Saved data entries

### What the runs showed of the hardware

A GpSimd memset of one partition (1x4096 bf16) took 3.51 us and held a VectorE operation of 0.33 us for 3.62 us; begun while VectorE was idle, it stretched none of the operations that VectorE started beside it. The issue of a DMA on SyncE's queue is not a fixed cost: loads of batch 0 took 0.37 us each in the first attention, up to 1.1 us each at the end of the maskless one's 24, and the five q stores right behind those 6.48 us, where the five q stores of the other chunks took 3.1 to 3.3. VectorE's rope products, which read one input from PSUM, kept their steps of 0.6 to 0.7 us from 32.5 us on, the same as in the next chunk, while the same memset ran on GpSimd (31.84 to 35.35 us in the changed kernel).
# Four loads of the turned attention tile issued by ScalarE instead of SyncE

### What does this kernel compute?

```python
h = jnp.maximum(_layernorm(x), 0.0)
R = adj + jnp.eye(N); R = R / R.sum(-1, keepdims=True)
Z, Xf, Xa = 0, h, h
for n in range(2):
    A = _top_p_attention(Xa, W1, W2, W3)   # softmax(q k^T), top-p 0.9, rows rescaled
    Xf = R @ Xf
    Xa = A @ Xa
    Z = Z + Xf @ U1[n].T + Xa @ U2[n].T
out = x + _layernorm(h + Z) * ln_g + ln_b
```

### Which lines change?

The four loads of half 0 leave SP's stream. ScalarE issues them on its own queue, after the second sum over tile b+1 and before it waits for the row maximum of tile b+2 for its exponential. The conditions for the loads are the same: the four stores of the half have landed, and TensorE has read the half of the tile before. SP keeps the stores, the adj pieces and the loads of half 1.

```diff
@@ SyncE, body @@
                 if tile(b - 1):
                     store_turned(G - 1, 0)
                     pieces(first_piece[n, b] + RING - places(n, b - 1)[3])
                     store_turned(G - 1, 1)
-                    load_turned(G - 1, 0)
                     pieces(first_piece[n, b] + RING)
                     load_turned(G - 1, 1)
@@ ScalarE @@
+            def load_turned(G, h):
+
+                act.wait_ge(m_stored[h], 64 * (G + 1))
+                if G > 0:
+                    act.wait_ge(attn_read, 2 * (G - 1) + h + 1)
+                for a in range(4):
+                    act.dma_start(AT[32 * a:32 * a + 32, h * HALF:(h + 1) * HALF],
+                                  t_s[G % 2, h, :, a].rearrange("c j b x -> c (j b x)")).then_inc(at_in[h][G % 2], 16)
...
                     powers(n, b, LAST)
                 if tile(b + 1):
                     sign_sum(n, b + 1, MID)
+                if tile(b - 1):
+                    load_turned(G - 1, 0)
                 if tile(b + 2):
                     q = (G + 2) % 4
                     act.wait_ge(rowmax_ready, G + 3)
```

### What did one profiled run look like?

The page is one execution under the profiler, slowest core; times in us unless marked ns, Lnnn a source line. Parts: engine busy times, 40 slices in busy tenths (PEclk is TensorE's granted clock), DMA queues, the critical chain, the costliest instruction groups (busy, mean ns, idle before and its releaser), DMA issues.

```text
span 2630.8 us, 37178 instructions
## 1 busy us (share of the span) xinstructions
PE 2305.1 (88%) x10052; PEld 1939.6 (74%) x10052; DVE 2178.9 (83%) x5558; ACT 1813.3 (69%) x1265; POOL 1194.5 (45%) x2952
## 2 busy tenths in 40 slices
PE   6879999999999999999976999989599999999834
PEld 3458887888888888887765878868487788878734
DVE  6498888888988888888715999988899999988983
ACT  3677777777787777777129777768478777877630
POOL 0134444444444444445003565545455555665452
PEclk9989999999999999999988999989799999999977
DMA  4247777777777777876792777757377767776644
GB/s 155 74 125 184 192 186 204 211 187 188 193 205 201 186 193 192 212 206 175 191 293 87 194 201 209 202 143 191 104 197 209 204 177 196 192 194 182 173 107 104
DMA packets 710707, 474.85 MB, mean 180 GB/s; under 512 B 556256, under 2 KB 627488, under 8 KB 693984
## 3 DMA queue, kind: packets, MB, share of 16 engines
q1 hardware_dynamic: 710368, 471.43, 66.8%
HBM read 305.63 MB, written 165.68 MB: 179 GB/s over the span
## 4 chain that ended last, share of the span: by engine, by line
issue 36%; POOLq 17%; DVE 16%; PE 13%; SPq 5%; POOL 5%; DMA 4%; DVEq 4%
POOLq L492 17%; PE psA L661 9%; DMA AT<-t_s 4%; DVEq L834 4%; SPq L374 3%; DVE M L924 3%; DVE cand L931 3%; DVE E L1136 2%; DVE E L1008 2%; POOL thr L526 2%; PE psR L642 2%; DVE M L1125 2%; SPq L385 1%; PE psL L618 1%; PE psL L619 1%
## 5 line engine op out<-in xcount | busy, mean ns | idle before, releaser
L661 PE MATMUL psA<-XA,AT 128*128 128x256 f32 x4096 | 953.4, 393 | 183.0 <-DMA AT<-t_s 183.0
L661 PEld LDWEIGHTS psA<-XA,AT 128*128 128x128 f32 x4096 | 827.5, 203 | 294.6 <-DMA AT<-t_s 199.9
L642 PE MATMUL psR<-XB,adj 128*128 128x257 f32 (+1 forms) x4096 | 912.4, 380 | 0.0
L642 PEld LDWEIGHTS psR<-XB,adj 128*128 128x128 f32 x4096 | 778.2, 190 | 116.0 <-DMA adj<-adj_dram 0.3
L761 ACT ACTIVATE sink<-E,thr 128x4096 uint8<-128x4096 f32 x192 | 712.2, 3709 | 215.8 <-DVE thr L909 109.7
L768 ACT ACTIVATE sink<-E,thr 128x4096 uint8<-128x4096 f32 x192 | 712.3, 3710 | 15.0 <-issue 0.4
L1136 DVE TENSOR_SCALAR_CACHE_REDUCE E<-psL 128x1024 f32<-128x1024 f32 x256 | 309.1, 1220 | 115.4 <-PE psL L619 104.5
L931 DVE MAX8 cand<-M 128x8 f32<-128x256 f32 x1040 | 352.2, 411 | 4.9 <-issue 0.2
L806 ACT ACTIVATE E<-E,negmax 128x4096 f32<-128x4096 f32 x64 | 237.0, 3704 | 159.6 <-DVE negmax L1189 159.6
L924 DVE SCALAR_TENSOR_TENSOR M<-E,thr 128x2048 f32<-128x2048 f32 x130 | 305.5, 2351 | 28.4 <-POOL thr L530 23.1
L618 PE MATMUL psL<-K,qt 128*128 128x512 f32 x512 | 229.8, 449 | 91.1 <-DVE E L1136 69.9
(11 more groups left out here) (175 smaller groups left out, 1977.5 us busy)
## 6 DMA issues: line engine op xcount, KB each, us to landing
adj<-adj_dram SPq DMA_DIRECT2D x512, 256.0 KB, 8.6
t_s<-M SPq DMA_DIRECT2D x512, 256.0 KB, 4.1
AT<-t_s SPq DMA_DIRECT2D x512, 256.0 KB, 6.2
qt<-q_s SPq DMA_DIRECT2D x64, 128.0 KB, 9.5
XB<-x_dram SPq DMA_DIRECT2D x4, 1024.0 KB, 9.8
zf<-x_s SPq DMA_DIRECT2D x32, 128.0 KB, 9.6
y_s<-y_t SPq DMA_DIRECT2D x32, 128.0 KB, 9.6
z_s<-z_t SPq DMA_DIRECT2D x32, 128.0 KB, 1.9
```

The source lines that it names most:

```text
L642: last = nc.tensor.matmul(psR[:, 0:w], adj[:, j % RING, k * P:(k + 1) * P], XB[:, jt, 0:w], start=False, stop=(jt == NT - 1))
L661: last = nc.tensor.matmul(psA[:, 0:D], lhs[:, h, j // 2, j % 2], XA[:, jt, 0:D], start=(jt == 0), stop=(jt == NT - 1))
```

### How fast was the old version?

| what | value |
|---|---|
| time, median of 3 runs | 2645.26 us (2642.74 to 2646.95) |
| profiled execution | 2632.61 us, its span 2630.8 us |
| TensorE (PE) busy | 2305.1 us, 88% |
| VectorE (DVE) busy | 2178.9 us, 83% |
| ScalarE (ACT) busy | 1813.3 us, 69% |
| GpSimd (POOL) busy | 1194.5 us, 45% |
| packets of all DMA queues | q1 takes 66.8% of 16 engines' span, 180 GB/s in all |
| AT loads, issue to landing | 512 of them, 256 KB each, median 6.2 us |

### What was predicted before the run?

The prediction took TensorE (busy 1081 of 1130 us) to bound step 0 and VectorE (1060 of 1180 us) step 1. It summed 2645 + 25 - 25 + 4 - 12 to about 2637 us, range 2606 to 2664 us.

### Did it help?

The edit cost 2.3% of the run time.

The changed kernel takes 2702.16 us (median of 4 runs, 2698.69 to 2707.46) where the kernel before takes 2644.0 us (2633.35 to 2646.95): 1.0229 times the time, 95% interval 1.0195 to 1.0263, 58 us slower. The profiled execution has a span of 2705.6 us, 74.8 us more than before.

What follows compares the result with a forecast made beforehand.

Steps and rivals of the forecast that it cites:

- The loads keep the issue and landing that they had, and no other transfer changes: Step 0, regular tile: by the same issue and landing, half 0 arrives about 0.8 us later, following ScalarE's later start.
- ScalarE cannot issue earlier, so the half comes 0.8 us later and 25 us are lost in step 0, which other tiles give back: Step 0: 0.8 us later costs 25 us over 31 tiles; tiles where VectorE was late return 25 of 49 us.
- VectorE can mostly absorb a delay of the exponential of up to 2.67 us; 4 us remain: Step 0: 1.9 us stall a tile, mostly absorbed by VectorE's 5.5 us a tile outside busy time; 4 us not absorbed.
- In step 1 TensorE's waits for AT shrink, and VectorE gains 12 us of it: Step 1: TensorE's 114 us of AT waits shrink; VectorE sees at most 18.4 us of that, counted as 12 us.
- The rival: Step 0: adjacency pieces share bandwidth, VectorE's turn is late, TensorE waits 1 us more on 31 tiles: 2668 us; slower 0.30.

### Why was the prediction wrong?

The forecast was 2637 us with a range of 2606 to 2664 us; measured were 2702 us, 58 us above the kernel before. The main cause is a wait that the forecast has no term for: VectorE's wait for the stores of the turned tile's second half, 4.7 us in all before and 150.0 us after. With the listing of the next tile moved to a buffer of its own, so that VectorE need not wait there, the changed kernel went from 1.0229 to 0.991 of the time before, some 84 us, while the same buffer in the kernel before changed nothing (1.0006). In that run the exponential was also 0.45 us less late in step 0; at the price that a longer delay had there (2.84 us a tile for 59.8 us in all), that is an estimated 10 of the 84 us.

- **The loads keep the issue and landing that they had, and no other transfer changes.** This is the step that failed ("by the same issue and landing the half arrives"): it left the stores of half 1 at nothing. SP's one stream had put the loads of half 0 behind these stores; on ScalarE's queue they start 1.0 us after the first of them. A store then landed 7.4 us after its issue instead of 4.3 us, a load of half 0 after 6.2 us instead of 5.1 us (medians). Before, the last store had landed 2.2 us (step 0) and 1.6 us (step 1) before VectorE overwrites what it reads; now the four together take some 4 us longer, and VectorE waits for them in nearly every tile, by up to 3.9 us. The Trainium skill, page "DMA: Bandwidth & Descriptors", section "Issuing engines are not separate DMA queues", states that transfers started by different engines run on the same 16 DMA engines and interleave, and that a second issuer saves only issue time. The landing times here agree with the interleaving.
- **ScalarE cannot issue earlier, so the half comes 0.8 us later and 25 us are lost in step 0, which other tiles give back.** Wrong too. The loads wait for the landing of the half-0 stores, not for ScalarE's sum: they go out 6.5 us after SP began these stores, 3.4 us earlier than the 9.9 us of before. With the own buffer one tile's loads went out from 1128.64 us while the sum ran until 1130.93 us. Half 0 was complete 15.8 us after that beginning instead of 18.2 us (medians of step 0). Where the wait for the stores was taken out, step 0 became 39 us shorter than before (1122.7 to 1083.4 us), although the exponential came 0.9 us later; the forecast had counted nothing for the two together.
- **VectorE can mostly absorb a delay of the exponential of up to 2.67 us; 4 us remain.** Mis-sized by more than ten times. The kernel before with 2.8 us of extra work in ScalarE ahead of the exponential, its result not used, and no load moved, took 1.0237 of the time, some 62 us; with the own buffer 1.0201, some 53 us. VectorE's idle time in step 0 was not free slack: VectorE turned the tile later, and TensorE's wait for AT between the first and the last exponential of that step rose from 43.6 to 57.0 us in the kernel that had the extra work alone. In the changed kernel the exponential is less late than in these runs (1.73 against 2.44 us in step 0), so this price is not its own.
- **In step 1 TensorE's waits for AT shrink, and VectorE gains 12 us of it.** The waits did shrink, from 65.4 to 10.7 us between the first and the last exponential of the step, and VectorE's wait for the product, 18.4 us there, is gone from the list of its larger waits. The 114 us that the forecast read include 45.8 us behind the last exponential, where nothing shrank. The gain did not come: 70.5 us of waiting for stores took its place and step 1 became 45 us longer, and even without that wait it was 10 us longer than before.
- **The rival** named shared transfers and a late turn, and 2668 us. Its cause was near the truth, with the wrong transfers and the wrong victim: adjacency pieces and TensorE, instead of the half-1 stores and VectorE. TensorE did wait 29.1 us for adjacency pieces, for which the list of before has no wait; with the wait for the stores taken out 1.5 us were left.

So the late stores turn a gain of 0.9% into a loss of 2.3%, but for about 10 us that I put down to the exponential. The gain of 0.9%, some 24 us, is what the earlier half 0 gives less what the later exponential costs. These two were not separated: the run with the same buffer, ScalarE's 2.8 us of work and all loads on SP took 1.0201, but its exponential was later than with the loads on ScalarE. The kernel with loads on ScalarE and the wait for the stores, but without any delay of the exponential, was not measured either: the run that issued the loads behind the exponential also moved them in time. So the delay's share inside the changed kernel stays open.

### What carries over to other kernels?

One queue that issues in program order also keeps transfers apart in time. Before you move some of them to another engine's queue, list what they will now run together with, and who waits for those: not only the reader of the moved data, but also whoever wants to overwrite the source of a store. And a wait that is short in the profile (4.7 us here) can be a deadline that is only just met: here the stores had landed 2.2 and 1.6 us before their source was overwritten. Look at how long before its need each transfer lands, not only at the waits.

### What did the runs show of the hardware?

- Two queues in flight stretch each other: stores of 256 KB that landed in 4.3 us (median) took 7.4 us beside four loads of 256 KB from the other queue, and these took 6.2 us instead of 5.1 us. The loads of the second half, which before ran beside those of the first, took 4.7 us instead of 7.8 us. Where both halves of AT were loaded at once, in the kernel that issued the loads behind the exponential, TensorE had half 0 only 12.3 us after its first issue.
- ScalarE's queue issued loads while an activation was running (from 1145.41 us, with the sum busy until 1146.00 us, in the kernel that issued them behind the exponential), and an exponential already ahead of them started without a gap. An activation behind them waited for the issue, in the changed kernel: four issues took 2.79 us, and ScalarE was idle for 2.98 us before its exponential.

→ Task objective:
Select and copy each line from the data that includes the word "prediction".

→ Response to the exercise:
The prediction took TensorE (busy 1081 of 1130 us) to bound step 0 and VectorE (1060 of 1180 us) step 1. It summed 2645 + 25 - 25 + 4 - 12 to about 2637 us, range 2606 to 2664 us.
### Why was the prediction wrong?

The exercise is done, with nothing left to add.